INPUT MATERIAL:
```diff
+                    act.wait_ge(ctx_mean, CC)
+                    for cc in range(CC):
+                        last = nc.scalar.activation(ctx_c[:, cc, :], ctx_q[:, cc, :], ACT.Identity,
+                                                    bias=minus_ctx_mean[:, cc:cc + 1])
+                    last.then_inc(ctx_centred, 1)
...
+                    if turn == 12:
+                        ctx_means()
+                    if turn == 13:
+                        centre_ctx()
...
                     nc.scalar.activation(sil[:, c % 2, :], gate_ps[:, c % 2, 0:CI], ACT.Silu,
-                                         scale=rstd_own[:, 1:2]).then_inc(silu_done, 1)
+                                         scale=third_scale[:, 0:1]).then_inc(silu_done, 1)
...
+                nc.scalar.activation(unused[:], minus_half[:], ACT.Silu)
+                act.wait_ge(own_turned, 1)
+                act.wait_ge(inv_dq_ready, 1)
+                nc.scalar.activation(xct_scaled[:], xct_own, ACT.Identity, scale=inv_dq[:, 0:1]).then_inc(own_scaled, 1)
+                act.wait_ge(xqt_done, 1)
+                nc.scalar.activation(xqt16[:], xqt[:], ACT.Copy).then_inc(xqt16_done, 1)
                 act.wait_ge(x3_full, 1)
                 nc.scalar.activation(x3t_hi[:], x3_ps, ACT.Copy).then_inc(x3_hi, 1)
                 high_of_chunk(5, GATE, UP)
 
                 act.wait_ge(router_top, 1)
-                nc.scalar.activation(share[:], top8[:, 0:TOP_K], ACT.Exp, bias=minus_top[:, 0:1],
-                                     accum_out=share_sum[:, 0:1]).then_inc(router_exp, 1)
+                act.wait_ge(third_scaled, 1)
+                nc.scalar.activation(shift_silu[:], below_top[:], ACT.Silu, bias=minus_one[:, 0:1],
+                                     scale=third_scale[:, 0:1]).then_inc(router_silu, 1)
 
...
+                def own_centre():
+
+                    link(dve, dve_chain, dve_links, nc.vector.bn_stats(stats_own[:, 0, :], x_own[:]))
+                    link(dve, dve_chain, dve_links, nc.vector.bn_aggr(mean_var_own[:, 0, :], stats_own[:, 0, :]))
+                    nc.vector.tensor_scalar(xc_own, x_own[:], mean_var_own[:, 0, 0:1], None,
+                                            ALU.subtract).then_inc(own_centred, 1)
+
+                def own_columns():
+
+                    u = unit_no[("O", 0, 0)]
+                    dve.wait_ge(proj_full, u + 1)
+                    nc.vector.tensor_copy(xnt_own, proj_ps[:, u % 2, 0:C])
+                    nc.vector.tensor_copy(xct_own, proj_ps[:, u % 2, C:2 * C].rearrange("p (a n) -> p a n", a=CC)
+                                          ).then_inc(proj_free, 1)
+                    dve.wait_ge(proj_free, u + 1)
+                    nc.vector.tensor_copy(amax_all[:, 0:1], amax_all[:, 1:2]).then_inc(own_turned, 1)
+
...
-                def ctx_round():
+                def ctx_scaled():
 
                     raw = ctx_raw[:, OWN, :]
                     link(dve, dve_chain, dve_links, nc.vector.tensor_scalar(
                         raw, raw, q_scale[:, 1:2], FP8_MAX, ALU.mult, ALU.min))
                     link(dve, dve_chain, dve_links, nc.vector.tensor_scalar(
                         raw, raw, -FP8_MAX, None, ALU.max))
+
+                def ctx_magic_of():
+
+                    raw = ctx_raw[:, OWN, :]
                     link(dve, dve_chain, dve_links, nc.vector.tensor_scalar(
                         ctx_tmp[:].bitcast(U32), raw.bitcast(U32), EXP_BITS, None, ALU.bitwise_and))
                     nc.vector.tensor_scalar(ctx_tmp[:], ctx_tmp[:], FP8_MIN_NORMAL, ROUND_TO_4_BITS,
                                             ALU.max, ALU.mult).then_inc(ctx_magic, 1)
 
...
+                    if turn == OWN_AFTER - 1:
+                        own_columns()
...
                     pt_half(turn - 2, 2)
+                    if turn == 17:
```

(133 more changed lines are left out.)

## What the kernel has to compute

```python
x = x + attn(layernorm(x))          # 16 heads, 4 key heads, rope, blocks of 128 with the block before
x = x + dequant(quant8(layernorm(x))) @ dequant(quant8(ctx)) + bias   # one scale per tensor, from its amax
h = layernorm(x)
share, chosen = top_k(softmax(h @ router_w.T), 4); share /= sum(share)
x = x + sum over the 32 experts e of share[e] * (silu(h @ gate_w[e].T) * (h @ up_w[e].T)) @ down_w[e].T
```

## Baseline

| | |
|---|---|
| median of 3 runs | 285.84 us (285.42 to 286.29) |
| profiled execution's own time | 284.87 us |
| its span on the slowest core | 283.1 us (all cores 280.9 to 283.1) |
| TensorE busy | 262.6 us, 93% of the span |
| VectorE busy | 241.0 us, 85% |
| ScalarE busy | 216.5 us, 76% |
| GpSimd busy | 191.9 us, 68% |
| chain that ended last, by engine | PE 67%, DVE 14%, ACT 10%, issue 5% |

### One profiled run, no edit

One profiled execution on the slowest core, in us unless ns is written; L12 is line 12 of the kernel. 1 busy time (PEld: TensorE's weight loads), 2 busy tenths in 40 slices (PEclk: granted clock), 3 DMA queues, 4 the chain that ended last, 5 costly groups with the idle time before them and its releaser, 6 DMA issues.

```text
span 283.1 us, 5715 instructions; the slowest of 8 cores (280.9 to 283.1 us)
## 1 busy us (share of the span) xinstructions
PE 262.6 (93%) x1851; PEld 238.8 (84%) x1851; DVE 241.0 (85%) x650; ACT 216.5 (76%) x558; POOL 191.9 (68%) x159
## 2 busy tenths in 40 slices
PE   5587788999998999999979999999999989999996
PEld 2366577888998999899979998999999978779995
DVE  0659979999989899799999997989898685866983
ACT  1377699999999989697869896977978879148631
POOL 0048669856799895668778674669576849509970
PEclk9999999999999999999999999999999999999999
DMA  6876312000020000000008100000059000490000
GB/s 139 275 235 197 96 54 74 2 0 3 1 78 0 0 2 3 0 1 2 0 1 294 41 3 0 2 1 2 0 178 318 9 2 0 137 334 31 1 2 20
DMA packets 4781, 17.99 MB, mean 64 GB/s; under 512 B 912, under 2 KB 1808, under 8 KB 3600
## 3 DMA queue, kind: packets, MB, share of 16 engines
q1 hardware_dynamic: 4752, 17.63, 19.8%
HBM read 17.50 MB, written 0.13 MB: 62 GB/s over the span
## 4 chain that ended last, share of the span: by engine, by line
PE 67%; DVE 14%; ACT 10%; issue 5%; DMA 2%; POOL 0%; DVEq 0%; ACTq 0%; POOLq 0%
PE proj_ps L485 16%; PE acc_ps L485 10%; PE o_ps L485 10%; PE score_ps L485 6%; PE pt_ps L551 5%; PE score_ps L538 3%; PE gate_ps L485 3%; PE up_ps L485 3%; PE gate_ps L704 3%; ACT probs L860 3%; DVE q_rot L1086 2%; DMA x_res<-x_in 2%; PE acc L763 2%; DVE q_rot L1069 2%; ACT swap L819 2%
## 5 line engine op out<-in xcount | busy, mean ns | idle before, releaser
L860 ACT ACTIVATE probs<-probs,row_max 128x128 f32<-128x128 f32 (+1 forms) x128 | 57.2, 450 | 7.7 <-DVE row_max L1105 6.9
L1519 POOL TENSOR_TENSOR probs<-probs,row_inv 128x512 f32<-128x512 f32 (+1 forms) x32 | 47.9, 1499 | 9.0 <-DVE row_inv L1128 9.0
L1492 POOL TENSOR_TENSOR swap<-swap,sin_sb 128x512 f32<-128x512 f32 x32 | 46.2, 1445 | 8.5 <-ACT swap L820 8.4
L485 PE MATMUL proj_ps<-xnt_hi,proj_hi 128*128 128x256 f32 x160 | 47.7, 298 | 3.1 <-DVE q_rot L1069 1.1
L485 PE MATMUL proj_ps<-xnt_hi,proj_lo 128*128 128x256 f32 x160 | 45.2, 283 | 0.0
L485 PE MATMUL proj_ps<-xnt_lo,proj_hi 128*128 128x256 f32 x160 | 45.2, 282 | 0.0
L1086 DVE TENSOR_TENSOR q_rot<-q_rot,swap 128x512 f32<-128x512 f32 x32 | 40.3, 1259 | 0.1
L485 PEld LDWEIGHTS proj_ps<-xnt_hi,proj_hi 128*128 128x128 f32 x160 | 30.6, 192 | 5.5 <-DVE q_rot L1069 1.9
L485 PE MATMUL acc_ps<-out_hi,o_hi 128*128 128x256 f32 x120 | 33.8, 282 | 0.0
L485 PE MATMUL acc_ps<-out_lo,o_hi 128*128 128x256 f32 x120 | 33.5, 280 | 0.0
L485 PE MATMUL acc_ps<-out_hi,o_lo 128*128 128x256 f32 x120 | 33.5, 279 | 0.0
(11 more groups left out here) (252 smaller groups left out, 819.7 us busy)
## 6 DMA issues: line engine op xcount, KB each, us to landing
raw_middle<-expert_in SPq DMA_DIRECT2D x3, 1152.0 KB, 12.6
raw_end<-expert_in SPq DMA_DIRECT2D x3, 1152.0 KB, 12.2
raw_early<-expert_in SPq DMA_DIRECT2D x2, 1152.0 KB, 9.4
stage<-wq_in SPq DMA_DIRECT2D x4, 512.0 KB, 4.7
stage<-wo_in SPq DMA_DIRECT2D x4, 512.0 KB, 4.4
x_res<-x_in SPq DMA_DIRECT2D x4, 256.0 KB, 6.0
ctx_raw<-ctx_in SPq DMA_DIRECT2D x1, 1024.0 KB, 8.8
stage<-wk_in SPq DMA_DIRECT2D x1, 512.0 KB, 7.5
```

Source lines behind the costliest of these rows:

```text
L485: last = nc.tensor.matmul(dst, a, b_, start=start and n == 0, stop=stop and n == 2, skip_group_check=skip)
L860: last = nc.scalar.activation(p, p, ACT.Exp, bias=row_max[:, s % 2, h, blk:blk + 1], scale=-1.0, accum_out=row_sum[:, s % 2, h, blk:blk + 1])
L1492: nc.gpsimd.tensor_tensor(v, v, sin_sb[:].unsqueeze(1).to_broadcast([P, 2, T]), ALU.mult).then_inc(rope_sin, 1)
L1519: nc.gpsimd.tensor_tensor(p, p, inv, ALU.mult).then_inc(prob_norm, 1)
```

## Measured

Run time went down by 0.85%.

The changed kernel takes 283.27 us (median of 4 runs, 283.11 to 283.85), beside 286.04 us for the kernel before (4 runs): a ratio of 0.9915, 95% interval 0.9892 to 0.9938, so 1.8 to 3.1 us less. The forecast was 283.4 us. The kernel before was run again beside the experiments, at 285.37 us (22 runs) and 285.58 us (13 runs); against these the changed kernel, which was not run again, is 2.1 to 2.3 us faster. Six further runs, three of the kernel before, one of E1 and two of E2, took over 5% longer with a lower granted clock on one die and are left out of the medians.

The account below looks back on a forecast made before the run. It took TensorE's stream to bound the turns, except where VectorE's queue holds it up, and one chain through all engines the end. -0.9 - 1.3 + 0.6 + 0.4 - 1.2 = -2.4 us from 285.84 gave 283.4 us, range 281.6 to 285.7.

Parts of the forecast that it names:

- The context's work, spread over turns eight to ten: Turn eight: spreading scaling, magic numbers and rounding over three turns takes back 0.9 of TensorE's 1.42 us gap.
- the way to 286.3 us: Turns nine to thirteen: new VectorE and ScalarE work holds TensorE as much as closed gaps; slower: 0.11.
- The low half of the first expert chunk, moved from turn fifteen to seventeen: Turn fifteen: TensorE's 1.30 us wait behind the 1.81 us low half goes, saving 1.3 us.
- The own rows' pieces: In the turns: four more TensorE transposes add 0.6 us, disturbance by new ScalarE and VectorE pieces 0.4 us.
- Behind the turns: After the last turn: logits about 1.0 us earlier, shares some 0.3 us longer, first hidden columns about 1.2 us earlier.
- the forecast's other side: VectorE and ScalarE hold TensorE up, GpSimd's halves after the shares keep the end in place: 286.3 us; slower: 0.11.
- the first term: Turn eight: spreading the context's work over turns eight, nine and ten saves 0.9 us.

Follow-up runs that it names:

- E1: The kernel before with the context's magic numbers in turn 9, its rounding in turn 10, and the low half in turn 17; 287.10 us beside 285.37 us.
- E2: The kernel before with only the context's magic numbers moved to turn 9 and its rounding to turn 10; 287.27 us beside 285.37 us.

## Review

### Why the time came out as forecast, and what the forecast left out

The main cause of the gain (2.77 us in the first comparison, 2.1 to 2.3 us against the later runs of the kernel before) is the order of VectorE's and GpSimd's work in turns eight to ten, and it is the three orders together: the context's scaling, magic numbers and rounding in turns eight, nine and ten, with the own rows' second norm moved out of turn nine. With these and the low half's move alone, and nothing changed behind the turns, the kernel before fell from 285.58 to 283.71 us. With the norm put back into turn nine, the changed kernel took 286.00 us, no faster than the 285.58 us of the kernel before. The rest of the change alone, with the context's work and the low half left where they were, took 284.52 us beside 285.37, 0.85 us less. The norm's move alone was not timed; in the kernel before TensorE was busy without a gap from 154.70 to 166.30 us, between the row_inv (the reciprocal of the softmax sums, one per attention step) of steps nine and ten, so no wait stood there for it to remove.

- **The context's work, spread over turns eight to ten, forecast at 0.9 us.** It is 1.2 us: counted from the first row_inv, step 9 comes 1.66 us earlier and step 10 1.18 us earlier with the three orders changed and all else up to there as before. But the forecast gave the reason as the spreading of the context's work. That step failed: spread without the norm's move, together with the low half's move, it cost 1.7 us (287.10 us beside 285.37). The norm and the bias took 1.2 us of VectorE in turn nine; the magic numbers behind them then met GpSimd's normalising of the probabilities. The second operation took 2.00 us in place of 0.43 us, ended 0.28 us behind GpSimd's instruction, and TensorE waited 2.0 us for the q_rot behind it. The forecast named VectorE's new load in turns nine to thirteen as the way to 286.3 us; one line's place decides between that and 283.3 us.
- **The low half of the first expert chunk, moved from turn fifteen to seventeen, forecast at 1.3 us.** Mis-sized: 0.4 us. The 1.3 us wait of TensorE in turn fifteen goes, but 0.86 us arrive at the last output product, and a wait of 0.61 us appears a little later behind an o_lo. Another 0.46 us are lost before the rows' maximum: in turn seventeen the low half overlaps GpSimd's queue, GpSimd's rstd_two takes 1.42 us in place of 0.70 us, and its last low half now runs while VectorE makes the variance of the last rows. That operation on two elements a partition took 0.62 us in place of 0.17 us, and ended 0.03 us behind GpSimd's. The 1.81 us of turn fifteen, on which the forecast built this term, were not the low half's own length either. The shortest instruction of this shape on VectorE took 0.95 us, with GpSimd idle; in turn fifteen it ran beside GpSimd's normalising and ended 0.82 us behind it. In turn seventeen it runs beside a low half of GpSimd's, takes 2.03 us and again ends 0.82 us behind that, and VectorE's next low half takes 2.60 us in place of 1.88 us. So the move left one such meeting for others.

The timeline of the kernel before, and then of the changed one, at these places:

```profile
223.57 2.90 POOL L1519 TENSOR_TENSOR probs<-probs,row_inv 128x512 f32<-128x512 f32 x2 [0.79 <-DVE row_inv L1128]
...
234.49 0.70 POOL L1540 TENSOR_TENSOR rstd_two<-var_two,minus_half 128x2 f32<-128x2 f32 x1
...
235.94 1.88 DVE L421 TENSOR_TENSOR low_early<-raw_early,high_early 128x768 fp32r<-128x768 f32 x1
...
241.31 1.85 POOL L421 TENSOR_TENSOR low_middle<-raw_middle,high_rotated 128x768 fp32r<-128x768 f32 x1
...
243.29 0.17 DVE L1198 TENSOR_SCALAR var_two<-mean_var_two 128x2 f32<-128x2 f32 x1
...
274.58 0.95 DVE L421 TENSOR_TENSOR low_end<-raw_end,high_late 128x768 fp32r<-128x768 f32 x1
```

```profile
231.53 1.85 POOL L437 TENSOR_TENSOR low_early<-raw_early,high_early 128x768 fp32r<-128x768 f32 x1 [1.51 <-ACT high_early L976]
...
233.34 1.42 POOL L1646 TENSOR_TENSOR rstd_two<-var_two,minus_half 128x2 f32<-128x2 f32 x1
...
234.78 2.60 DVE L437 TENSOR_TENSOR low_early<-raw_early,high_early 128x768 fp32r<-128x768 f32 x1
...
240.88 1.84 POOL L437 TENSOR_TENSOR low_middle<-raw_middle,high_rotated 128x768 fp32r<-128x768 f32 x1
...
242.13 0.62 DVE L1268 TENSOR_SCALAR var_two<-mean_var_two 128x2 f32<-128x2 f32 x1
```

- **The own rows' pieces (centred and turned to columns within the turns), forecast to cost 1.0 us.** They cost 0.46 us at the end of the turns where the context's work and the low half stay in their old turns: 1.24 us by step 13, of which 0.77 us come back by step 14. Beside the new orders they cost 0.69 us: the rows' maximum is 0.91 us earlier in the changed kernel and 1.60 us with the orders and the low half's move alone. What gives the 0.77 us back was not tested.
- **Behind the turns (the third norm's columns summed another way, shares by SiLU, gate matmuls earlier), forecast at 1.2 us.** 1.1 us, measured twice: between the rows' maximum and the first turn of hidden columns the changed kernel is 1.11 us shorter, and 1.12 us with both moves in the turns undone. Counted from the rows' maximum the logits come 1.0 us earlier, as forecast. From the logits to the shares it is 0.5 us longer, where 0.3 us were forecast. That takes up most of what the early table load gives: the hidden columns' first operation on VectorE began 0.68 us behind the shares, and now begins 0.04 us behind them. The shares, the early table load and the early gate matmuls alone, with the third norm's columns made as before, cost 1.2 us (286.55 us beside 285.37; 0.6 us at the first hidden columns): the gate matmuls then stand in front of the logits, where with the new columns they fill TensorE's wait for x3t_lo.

WHAT YOU HAVE TO DO:
Filter the records for the word "written" and show every line that has it.

OUTPUT FOR THIS EXERCISE:
One profiled execution on the slowest core, in us unless ns is written; L12 is line 12 of the kernel. 1 busy time (PEld: TensorE's weight loads), 2 busy tenths in 40 slices (PEclk: granted clock), 3 DMA queues, 4 the chain that ended last, 5 costly groups with the idle time before them and its releaser, 6 DMA issues.
HBM read 17.50 MB, written 0.13 MB: 62 GB/s over the span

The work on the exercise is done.